Because so much is unknown about The Angel in White and the Hunchback, I will dub Vanished Dream as the first sports-themed movie made in Korea.

final showdownAddition– Taekwondo: Matt in the comment section asked about Taekwondo.  Seeing how it  is the national sport of Korea, I really should have included it in my initial writing, but while I had researched it, I had left it out.  I will correct that oversight now.  When starting to look for Taekwondo movies, I thought I would have to wade through dozens of martial arts films that have someone training in taekwondo, but were not actually sports movies (any more than Jackie Chan’s Drunken Master could be considered a sports film. However, while that would have been the case in the 70s when Hong Kong-style action movies were popular, I was lucky.  The first Taekwondo film was made in 1967 called The Final Showdown.  Directed by Kim Mook, it tells the story of two rival training schools with different techniques of study, claiming to be the most authentic and pure form of taekwondo.  One of the school’s master students goes into the mountains and concentrates on his training and later returns to participate in a match, soundly beating the rival school and earning the title of True Taekwondo for his gym. While this is the first Taekwondo-themed movie, Boxing still retains the title of being the first sport in Korean film.
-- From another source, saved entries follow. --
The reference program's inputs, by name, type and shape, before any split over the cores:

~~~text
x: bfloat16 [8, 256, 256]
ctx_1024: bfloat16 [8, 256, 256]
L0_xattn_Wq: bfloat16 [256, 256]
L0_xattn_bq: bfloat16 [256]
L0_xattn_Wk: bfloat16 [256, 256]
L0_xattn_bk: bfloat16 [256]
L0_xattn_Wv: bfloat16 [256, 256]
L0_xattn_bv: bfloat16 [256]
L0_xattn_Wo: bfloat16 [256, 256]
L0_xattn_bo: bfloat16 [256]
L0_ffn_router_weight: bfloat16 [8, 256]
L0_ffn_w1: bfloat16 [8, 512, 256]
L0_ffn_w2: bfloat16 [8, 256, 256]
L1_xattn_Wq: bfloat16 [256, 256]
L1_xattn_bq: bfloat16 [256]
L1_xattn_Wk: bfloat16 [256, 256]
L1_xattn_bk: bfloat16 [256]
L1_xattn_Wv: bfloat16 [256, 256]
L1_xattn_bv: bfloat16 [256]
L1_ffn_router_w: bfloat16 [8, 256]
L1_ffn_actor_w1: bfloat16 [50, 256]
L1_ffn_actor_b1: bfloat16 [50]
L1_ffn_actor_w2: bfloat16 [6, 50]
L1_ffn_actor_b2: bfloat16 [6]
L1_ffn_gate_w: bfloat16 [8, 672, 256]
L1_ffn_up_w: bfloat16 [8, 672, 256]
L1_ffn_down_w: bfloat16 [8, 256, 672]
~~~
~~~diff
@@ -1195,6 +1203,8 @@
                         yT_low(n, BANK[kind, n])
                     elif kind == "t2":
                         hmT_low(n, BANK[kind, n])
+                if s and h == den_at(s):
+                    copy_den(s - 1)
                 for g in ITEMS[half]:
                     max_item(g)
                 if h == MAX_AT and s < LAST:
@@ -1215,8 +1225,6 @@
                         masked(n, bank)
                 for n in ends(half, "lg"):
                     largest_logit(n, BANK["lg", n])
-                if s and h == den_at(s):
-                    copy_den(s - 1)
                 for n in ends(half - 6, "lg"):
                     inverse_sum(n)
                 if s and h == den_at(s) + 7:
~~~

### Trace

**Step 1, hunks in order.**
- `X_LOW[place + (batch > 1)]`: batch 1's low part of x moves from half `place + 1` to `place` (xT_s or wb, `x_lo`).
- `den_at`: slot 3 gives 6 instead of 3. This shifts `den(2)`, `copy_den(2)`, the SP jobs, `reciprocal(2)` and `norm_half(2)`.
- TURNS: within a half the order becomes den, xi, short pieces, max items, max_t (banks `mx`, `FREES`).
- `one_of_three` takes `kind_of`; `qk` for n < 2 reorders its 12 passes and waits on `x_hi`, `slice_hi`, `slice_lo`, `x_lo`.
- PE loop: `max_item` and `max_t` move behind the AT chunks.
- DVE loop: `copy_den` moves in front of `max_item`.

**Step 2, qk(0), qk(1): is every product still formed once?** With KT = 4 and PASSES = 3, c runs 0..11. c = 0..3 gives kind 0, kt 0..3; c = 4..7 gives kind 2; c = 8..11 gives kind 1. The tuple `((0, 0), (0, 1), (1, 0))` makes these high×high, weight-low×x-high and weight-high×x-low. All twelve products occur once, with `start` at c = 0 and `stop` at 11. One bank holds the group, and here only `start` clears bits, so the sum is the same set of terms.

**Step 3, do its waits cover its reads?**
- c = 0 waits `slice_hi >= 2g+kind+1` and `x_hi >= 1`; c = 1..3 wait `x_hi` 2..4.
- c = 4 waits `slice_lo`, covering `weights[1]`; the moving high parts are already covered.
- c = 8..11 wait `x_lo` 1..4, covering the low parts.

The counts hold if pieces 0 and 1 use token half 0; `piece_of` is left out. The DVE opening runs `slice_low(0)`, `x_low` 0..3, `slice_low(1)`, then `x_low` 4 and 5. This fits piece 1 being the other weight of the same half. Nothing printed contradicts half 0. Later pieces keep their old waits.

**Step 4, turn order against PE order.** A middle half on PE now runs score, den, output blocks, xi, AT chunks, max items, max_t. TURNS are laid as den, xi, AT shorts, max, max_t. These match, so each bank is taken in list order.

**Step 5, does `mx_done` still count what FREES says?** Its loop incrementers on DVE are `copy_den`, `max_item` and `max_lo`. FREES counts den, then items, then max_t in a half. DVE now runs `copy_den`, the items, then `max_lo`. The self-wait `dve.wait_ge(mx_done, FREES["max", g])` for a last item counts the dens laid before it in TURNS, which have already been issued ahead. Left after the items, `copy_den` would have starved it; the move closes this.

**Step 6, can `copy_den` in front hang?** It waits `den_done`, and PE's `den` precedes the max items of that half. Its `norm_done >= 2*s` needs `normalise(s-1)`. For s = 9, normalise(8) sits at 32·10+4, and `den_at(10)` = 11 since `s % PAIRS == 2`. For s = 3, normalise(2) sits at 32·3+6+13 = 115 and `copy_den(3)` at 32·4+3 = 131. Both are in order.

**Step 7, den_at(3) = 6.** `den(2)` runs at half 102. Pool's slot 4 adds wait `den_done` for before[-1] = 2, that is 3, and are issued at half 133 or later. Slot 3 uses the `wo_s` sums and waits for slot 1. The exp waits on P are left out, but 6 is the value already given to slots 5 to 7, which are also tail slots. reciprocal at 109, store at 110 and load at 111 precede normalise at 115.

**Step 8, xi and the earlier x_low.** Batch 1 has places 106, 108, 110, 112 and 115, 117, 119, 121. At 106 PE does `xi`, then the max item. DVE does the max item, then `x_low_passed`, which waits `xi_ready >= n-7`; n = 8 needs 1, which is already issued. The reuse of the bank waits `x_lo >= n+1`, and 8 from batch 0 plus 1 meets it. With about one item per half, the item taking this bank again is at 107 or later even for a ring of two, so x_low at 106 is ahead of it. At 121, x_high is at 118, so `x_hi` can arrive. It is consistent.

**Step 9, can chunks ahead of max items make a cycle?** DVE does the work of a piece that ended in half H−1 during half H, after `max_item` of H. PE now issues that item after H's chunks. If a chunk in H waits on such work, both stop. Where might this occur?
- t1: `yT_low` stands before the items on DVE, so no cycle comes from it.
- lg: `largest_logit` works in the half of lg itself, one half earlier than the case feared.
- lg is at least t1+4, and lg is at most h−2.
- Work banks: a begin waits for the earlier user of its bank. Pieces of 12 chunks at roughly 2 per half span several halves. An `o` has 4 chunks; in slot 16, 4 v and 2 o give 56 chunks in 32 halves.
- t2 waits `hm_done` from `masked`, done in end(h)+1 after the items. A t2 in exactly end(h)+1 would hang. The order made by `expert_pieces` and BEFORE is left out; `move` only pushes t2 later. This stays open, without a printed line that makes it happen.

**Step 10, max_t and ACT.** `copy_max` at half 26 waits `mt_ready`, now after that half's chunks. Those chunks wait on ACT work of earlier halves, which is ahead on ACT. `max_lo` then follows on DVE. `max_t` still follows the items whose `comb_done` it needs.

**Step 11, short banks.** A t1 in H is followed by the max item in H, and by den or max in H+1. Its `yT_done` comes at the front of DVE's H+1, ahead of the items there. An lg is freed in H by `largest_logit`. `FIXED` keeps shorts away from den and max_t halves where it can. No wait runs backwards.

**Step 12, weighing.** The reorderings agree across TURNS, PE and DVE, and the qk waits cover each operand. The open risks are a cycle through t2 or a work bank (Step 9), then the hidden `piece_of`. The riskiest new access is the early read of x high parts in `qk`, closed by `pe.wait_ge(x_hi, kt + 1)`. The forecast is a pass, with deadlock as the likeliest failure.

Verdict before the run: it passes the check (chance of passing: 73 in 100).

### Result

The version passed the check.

2 Responses to “Sports in Korean Films”

  1. Matt Says:

    Great post! I watched Lee Jang-Ho’s Baseball Team recently (I think the film was released in 1986) and I was wondering if there were other older baseball movies: now I know! Because Chun Doo-hwan created the pro-baseball and pro-soccer leagues in the early 1980s I would have guessed that baseball and soccer films started in the 1980s, so it’s interesting to see that there are actually much older films about these sports.

    One question: since Taekwondo is in the Olympics I think it’s only fair to consider it a sport. What is the oldest Taekwondo film?

  2. Tom Says:

    I just updated the post to include Taekwondo, which I would have guessed to have appeared in movies much earlier than it did.